There was no significant difference in postoperative urodynamic parameters between the urethral drag-and-bond anastomosis group and the conventional anastomosis group, and the postoperative new bladder outlet was in good shape, with clinical significance.

摘要

目的

评估该方法在腹腔镜根治性膀胱切除术联合回肠原位新膀胱重建中的可行性,本研究旨在研究回肠原位新膀胱重建中尿道拖曳和吻合的尿流参数与新膀胱颈出口形态之间的关系。

方法

2016 年 6 月至 2021 年 1 月,江西省人民医院对 36 例膀胱癌患者行腹腔镜根治性膀胱切除术联合回肠原位新膀胱重建,其中 16 例行间歇性尿道吻合术,20 例行新膀胱-尿道拖曳吻合术。
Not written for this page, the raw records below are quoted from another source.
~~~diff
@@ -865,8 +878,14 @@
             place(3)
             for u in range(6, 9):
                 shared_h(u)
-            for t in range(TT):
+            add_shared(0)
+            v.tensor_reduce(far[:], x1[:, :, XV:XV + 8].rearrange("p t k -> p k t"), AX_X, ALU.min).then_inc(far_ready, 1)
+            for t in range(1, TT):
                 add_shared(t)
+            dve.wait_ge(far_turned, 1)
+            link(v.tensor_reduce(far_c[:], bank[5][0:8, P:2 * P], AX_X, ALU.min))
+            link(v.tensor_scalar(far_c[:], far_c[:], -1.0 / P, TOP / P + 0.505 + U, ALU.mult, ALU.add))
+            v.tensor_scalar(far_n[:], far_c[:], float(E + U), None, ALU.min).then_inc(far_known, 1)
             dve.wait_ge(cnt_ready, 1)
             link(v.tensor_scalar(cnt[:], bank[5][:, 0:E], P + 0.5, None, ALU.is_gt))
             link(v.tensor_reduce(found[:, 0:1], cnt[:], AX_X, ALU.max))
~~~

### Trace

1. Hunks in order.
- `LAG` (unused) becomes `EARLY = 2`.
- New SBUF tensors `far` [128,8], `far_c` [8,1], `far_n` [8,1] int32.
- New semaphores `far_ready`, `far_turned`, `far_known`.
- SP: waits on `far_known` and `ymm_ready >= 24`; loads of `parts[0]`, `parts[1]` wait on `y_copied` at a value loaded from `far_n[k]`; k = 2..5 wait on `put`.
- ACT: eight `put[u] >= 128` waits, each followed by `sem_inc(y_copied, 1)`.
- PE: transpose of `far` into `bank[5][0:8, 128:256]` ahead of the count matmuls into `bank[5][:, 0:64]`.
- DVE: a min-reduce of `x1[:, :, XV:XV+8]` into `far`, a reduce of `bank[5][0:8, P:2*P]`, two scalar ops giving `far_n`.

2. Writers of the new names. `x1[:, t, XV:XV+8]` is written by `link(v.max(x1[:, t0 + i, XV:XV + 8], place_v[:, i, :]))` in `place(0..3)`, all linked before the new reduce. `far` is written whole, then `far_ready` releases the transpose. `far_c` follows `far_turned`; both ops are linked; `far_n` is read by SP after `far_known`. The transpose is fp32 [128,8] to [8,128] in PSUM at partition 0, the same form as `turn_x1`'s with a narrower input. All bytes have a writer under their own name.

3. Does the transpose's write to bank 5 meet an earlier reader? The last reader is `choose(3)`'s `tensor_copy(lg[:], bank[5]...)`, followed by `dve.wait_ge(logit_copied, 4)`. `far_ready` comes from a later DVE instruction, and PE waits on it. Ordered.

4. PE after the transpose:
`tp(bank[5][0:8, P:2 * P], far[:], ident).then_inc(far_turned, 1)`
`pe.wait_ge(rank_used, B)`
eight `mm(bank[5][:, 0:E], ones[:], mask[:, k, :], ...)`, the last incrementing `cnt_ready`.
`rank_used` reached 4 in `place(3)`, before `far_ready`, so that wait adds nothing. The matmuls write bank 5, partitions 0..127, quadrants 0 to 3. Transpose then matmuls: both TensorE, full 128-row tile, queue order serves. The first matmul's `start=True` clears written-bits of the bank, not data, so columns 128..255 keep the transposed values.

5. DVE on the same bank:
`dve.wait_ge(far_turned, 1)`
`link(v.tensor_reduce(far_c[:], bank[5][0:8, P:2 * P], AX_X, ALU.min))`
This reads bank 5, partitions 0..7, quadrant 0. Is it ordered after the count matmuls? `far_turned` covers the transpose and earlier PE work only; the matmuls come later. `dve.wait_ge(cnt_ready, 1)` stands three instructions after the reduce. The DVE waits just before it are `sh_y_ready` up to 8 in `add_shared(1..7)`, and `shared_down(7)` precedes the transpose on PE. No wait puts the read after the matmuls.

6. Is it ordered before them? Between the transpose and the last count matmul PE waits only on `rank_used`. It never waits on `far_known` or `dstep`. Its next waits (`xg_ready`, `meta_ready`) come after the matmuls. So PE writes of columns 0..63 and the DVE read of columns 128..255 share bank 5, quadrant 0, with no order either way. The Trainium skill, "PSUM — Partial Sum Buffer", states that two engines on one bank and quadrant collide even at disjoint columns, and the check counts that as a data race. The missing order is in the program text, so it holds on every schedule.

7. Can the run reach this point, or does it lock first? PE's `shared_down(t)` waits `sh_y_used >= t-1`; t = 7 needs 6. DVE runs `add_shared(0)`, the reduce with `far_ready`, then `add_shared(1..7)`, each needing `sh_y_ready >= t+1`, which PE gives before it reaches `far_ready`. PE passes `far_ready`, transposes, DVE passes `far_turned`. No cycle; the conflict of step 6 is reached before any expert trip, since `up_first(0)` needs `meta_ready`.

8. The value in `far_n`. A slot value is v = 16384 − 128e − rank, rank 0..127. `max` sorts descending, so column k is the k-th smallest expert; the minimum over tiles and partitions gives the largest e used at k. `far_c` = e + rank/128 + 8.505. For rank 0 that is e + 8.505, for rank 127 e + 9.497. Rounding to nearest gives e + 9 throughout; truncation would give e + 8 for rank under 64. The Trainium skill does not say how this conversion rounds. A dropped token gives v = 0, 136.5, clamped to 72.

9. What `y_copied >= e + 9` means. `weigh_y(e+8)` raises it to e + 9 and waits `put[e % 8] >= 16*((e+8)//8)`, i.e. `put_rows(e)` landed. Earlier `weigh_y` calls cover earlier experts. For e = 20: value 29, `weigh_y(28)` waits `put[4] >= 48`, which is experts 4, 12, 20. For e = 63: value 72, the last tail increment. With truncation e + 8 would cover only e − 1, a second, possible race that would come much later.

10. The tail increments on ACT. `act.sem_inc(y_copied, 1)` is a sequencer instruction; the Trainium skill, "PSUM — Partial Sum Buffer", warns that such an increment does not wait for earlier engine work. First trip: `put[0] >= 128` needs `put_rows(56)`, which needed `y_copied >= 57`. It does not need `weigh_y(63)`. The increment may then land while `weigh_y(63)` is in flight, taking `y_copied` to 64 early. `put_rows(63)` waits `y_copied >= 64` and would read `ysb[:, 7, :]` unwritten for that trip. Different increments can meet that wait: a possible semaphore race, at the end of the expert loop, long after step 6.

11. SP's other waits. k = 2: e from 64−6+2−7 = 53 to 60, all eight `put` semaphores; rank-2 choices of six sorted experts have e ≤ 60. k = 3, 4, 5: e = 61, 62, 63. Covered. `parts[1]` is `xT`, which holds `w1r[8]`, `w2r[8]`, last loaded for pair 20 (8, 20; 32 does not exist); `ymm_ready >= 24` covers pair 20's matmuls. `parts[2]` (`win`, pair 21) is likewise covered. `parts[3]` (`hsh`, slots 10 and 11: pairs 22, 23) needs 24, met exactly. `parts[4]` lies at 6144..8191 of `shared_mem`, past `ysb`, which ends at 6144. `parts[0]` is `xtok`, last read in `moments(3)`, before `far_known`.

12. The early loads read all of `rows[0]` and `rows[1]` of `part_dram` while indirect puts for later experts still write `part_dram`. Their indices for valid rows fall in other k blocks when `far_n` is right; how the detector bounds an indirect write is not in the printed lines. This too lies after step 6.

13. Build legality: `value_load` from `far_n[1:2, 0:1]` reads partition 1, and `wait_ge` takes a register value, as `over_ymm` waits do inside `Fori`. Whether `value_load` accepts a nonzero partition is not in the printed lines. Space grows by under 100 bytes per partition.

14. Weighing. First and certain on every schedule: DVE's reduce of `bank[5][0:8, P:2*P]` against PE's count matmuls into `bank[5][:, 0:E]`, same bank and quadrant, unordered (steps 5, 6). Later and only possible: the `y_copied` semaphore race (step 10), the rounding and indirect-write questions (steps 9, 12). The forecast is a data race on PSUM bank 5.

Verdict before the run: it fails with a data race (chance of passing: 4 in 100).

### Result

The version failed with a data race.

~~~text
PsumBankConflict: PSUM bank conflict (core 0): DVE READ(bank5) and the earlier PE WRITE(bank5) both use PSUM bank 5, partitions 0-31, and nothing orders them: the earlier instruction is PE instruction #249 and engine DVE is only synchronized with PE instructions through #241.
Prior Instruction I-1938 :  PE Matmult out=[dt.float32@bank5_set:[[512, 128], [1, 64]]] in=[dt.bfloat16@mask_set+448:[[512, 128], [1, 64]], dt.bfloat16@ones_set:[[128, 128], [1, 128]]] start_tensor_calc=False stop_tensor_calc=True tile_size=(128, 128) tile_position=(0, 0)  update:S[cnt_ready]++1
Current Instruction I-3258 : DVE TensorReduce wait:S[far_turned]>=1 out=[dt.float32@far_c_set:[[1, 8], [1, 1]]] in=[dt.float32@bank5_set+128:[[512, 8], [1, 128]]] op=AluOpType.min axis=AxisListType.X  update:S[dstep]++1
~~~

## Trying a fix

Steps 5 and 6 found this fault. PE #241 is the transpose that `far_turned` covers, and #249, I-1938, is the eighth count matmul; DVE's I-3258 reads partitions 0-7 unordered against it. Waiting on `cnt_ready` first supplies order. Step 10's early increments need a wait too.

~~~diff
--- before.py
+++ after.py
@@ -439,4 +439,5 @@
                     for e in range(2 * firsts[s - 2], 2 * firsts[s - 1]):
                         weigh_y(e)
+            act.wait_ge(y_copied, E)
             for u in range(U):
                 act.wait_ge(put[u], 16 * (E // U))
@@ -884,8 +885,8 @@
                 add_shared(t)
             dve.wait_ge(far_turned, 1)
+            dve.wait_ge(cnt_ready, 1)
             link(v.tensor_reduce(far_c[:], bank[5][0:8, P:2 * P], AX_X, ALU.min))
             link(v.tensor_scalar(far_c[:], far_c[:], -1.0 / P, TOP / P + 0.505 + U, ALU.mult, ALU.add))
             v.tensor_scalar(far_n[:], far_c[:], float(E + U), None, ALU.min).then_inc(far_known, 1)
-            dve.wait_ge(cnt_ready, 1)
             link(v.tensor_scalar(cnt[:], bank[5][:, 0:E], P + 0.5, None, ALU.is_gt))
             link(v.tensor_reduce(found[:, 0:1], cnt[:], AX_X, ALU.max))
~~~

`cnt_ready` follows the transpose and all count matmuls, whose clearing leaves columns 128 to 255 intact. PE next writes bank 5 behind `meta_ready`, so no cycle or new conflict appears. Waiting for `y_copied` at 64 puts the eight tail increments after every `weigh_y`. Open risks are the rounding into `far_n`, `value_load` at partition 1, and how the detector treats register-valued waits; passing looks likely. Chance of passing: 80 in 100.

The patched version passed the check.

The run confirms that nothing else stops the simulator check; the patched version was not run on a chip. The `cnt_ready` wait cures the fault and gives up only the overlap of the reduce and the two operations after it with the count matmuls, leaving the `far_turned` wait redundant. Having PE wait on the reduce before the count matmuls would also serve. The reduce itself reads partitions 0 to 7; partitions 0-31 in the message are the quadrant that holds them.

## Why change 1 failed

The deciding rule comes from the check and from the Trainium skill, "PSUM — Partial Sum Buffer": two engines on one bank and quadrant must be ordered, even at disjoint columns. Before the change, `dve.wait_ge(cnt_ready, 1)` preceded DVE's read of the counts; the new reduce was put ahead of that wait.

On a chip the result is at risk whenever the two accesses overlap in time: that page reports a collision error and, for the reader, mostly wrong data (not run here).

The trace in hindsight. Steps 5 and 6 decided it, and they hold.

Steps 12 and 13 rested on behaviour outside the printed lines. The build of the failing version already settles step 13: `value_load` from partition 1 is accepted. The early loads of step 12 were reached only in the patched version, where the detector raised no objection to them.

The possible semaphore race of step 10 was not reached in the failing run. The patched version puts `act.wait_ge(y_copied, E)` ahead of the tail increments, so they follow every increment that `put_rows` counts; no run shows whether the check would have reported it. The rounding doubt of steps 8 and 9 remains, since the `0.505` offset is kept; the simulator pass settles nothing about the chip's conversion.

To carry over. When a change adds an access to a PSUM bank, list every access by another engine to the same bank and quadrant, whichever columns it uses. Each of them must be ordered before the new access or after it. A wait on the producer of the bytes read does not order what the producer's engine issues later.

术后定期随访,监测新膀胱最大膀胱容量、残余尿量、最大尿流率和新膀胱颈出口形态。

结果

术后 3 个月和 12 个月,尿道拖曳吻合组(A 组)和常规吻合组(B 组)在最大膀胱容量(3 个月:488.35±51.56ml 比 481.06±40.61ml,t=-0.462,P=0.647;12 个月:496.35±51.09ml 比 476.56±56.33ml,t=-1.103,P=0.278)、残余尿量(3 个月:44.15±24.12ml 比 38.69±21.82ml,t=-0.704,P=0.486;12 个月:49.65±26.95ml 比 36.75±21.96ml,t=-1.546,P=0.131)和最大尿流率(3 个月:12.36±2.63ml/s 比 13.60±2.82ml/s,t=1.361,P=0.182;12 个月:12.18±3.14ml/s 比 11.13±3.01ml/s,t=-1.004,P=0.322)方面差异均无统计学意义(P>0.05)。A 组患者新膀胱出口形态无变形,连续性良好,相关并发症较少。

结论

尿道拖曳吻合组与常规吻合组术后尿动力学参数无显著差异,术后新膀胱出口形态良好,具有临床意义。